» **Material to process**:
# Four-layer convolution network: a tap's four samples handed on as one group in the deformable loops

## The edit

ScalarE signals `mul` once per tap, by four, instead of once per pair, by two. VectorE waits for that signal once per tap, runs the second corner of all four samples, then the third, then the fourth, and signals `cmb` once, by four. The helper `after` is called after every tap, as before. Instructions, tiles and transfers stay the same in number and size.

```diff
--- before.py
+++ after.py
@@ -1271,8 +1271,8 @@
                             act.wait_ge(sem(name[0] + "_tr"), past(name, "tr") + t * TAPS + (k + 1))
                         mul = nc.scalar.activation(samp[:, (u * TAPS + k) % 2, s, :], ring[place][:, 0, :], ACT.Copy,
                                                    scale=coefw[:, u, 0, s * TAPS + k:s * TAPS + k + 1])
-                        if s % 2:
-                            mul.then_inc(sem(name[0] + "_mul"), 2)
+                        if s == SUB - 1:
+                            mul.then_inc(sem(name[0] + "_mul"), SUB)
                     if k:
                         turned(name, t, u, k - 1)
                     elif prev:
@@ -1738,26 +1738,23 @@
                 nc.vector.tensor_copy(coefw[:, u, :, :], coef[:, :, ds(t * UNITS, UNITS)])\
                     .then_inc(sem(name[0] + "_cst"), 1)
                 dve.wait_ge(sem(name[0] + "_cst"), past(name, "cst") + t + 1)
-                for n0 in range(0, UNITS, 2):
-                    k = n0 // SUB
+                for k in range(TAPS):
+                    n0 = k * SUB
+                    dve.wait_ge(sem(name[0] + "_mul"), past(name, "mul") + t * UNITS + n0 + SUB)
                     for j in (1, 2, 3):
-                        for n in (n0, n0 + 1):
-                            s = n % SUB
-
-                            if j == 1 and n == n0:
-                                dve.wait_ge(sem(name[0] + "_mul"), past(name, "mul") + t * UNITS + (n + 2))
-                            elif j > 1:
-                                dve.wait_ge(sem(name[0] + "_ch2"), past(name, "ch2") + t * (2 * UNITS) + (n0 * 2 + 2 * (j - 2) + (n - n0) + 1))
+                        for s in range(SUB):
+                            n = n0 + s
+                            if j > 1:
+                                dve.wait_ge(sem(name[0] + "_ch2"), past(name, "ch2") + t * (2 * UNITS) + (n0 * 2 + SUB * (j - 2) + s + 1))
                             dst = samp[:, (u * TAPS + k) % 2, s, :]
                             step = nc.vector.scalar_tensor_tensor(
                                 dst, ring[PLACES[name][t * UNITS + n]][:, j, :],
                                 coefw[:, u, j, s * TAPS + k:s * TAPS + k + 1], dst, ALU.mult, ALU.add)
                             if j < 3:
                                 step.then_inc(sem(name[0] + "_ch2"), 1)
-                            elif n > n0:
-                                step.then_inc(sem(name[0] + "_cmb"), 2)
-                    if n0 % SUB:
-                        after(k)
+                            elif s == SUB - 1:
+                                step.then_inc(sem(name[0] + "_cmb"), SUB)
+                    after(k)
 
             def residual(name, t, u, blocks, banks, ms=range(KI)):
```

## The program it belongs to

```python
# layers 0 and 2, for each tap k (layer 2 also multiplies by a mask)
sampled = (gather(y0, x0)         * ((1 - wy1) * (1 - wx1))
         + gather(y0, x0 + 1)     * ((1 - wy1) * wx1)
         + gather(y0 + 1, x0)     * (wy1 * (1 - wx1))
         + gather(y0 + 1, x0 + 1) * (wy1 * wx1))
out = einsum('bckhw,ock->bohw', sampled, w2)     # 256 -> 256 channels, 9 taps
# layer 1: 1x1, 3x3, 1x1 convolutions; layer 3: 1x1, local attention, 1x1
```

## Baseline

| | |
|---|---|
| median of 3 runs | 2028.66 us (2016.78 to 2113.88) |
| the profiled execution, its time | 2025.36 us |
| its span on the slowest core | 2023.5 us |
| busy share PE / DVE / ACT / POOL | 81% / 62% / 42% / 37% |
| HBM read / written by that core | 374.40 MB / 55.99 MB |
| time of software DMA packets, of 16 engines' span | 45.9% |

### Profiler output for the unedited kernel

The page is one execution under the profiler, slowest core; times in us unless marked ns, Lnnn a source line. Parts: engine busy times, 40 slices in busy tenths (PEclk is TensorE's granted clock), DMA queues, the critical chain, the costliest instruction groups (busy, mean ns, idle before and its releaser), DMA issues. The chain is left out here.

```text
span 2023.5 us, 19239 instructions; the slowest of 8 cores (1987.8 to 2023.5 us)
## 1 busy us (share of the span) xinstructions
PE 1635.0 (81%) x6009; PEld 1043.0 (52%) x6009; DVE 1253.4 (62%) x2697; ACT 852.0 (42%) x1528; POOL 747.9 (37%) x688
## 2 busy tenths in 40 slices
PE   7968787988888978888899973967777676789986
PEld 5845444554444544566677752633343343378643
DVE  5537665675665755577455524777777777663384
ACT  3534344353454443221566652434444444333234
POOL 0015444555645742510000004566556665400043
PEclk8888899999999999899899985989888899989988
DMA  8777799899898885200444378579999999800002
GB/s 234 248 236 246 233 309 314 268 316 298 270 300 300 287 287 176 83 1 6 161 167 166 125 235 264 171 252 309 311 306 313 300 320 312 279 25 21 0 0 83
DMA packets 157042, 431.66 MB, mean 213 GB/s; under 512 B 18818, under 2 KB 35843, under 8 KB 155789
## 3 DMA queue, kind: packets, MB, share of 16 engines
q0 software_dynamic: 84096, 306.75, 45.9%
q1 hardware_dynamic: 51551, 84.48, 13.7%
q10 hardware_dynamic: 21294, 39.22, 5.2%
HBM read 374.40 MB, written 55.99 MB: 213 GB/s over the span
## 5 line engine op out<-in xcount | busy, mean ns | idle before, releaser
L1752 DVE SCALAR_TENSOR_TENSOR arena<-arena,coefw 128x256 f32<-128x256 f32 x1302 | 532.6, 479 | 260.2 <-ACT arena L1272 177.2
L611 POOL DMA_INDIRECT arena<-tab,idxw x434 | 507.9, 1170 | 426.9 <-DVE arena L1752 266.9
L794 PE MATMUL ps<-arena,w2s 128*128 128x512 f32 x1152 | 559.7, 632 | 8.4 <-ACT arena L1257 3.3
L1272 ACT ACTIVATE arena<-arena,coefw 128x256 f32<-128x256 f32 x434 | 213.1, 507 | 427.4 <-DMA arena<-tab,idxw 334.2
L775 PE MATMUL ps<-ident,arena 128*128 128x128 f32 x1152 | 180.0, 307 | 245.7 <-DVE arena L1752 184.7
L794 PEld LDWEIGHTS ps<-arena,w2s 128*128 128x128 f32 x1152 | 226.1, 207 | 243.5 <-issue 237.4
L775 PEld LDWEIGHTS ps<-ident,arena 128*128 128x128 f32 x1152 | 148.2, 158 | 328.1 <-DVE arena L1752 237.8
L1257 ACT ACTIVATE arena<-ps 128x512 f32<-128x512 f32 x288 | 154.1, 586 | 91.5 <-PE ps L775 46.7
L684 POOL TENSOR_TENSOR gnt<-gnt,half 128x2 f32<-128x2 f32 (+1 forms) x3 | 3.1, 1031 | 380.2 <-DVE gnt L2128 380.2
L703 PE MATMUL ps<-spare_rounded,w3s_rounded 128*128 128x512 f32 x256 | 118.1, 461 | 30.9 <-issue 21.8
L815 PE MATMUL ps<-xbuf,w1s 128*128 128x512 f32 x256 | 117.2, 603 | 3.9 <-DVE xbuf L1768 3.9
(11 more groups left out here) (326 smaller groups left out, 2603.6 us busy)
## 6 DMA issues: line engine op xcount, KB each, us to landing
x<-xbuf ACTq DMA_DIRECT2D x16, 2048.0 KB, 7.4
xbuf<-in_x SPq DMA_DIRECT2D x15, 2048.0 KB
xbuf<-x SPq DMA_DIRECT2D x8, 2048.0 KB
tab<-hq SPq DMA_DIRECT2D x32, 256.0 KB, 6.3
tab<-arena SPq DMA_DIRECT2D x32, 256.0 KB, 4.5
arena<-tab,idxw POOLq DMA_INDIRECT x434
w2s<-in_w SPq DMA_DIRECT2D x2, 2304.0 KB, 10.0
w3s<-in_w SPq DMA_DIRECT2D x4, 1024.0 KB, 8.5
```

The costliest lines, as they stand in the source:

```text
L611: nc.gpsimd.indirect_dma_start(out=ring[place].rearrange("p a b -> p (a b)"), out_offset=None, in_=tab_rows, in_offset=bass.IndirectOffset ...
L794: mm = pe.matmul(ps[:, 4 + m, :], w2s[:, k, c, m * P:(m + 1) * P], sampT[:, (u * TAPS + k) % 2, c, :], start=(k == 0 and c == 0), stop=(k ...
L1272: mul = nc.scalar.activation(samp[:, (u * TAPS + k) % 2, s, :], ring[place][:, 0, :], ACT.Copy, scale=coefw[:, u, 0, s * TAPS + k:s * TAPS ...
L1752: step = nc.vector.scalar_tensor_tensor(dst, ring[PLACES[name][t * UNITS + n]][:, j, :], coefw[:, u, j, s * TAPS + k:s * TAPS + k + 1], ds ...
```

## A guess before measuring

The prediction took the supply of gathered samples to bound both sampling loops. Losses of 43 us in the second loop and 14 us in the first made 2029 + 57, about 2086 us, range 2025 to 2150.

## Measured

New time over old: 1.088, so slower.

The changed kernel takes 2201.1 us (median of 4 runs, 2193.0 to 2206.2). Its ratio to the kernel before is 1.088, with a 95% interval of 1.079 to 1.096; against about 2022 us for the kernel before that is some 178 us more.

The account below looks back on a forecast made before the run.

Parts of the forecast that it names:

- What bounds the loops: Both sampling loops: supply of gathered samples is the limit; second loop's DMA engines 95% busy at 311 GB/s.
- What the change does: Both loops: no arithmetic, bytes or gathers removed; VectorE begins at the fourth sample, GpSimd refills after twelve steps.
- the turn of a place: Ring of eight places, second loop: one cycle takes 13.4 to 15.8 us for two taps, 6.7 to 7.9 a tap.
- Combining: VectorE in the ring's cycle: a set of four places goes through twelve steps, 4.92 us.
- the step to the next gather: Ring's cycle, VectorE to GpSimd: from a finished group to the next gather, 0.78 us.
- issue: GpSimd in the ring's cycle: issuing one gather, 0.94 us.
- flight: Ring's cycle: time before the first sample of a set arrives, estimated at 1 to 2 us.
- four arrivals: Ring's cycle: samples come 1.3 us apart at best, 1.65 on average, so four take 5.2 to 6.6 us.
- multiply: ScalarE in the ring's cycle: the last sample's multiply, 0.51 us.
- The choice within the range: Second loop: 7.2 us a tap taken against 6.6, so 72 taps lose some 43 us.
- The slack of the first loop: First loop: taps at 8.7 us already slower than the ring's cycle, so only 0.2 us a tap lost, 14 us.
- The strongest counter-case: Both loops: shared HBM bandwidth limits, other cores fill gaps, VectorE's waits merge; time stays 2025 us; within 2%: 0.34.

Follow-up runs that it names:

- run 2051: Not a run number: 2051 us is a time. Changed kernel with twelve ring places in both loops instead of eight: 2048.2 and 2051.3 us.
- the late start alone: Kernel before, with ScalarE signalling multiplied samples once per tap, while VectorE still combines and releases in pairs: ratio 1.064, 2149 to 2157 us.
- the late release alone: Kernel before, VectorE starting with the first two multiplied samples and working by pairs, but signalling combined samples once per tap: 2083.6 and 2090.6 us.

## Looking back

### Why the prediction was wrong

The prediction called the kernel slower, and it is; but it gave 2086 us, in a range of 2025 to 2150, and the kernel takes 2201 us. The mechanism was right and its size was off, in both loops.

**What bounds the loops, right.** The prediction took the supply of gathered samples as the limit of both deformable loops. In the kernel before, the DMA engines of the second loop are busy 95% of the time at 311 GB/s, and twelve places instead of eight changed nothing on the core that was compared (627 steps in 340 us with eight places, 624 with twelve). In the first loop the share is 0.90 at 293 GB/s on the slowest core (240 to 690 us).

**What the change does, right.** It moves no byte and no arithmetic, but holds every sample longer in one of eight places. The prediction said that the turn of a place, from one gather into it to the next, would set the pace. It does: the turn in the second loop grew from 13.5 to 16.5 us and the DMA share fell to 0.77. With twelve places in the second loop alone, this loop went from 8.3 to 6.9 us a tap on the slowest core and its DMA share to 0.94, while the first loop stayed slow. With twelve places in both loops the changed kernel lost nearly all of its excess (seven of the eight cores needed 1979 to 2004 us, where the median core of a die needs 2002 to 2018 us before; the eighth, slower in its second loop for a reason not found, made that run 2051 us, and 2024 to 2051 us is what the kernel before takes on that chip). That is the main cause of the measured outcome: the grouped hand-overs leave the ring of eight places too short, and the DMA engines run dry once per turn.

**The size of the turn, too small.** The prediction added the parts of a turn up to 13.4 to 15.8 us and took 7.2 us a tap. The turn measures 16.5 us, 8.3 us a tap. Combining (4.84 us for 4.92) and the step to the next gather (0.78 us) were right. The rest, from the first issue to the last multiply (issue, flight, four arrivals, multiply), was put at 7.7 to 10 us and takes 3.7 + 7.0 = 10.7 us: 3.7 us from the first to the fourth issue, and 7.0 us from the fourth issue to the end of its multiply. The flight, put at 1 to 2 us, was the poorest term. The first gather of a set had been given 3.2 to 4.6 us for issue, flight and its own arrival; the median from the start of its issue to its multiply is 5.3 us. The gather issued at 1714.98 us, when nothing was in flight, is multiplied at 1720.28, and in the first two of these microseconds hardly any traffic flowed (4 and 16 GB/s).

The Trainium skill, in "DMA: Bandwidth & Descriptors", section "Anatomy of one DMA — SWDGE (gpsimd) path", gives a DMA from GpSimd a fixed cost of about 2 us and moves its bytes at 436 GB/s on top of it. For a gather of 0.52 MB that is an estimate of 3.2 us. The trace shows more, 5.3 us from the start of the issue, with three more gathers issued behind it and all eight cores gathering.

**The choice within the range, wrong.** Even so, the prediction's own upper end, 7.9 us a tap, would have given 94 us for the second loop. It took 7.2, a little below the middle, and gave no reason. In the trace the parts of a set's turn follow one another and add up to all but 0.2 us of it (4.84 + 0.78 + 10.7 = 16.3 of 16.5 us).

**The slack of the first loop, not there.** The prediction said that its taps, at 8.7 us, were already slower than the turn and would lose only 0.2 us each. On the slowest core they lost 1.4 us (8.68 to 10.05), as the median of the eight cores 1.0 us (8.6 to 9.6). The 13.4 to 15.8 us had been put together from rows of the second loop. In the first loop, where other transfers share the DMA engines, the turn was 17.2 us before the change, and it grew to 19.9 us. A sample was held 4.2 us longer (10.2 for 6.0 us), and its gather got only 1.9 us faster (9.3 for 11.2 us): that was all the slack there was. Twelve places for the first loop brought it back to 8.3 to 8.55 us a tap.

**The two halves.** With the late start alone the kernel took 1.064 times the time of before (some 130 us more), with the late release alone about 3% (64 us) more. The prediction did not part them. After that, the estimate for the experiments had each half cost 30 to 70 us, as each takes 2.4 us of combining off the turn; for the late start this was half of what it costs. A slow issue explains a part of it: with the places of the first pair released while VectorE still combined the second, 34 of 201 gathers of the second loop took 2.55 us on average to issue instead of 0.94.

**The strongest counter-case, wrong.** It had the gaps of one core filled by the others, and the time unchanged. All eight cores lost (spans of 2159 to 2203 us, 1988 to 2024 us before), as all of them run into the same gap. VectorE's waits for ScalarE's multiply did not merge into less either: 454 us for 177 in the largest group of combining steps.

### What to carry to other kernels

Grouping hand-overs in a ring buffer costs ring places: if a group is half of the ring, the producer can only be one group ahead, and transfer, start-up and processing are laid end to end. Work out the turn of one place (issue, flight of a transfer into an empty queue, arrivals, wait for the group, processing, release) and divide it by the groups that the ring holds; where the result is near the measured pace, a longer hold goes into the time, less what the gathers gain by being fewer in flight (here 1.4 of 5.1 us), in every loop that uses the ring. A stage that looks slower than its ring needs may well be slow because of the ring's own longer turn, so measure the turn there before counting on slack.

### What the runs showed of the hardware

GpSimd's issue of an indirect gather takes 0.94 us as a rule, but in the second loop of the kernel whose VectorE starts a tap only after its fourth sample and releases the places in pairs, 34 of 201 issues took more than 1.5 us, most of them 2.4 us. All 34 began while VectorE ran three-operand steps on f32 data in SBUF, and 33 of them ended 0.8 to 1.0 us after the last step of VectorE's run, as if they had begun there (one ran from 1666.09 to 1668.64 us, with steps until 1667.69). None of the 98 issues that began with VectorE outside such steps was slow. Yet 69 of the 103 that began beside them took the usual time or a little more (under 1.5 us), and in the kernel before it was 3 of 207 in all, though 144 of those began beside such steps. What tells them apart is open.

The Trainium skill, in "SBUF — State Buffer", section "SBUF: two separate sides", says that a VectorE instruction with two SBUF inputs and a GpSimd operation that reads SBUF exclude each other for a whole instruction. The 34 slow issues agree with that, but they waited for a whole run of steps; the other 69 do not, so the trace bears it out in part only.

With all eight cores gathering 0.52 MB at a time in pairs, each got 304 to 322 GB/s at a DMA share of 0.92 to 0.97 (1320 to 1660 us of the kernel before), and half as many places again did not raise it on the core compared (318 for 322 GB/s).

» **The task**: Show every line in the records above that contains the word "moves".

» **Answer to this problem**:
**What the change does, right.** It moves no byte and no arithmetic, but holds every sample longer in one of eight places. The prediction said that the turn of a place, from one gather into it to the next, would set the pace. It does: the turn in the second loop grew from 13.5 to 16.5 us and the DMA share fell to 0.77. With twelve places in the second loop alone, this loop went from 8.3 to 6.9 us a tap on the slowest core and its DMA share to 0.94, while the first loop stayed slow. With twelve places in both loops the changed kernel lost nearly all of its excess (seven of the eight cores needed 1979 to 2004 us, where the median core of a die needs 2002 to 2018 us before; the eighth, slower in its second loop for a reason not found, made that run 2051 us, and 2024 to 2051 us is what the kernel before takes on that chip). That is the main cause of the measured outcome: the grouped hand-overs leave the ring of eight places too short, and the DMA engines run dry once per turn.
The Trainium skill, in "DMA: Bandwidth & Descriptors", section "Anatomy of one DMA — SWDGE (gpsimd) path", gives a DMA from GpSimd a fixed cost of about 2 us and moves its bytes at 436 GB/s on top of it. For a gather of 0.52 MB that is an estimate of 3.2 us. The trace shows more, 5.3 us from the start of the issue, with three more gathers issued behind it and all eight cores gathering.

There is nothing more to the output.